(Beginning of Record excerpts)

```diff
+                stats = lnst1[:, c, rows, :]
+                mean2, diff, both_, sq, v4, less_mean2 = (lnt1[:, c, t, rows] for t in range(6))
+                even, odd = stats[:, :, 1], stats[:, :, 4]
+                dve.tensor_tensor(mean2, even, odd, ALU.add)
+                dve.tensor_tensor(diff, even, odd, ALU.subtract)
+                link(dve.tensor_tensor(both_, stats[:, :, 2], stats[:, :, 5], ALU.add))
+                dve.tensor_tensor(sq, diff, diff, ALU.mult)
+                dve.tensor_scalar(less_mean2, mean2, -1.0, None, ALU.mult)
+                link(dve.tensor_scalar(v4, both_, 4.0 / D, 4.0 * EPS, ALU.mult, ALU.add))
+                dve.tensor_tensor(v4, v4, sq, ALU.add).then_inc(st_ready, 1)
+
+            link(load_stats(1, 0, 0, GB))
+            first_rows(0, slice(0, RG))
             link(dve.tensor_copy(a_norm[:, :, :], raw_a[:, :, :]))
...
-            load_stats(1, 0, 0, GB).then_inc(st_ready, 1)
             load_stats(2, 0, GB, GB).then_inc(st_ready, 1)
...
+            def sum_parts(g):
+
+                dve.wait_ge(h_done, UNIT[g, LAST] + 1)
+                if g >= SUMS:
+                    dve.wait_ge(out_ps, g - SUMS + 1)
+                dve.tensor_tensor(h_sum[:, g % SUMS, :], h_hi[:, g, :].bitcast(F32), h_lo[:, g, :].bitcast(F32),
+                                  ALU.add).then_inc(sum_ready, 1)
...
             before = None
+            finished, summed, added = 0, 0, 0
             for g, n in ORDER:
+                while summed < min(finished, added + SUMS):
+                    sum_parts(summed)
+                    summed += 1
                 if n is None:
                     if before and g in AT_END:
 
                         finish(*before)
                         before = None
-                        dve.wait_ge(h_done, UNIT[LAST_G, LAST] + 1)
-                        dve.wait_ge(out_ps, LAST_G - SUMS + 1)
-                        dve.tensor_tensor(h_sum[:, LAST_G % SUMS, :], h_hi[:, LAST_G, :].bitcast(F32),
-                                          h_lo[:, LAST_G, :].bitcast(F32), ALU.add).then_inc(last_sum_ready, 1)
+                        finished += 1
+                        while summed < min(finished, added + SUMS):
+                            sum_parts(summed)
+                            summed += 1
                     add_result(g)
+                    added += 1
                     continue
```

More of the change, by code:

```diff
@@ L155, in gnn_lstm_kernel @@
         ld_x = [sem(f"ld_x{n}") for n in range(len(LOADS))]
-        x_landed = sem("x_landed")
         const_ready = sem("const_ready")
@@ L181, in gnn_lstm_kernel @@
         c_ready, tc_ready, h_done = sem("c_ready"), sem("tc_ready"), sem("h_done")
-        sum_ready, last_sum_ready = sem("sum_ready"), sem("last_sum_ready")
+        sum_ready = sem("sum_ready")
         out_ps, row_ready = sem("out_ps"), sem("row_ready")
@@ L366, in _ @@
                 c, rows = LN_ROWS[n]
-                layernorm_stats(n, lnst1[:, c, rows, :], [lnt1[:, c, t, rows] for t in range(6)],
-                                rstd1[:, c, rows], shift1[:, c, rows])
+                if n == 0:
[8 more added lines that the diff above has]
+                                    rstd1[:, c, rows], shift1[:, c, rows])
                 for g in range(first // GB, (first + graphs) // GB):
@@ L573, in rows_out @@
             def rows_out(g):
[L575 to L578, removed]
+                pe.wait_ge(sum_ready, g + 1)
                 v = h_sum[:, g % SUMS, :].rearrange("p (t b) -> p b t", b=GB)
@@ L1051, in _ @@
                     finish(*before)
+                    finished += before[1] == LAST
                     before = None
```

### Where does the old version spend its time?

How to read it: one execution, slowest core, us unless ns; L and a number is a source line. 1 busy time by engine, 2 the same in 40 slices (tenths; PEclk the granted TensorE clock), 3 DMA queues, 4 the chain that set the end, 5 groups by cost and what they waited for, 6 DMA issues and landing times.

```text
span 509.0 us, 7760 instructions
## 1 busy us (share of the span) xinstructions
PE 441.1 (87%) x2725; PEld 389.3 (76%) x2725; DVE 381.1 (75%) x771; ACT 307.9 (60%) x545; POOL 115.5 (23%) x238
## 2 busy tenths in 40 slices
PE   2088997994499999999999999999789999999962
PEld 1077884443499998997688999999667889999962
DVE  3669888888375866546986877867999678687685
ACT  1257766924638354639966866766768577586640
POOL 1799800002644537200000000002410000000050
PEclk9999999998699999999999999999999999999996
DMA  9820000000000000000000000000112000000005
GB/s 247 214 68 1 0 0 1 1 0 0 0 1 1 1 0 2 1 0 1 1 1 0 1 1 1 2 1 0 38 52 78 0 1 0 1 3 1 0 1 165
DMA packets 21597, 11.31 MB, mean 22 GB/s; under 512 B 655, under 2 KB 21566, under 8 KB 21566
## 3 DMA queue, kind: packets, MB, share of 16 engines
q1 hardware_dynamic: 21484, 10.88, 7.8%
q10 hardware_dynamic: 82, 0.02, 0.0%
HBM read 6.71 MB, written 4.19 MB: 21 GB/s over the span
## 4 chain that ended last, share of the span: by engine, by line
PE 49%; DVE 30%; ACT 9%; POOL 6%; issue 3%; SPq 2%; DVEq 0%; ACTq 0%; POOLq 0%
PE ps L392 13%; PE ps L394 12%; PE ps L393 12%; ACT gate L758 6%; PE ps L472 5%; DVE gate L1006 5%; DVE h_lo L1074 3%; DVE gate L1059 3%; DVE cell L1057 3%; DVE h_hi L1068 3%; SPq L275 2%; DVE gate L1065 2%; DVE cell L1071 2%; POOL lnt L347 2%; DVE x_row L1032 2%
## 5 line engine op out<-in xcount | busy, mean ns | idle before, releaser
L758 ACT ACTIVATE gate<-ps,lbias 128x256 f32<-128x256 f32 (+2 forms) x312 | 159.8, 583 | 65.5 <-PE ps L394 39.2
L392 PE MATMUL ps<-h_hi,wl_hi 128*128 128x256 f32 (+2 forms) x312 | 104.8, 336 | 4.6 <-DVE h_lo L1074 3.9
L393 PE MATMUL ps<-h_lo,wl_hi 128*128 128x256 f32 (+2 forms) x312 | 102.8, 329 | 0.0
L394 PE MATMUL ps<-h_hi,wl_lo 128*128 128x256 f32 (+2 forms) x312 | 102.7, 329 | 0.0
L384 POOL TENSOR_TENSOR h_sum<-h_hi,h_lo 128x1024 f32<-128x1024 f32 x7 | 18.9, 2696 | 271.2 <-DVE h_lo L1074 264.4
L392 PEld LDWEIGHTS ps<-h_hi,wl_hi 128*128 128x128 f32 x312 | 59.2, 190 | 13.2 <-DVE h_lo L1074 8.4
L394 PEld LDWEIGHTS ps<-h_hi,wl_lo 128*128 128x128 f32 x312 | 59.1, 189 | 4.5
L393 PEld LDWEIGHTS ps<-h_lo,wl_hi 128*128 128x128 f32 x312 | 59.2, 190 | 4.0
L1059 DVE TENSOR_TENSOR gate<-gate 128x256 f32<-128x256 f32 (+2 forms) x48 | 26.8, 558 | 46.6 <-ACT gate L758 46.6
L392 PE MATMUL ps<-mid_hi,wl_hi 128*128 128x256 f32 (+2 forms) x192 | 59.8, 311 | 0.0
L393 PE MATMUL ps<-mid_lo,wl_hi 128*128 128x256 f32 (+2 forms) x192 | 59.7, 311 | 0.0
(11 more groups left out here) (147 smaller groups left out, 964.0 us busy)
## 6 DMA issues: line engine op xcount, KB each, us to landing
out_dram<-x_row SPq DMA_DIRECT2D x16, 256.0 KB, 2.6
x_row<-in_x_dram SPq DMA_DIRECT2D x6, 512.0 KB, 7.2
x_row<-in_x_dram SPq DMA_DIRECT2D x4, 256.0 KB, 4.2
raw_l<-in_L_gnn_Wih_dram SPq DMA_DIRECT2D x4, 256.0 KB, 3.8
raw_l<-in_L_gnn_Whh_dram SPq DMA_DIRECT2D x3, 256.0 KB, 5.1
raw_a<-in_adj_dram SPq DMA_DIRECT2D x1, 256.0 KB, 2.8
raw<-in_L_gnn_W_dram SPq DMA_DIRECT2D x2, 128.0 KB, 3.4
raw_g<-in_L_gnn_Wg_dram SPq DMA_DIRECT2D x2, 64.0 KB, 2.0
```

(End of Record excerpts)

Activity - A single number, please: how many lines in the data above contain the string "time"?

Solution to this exercise - 2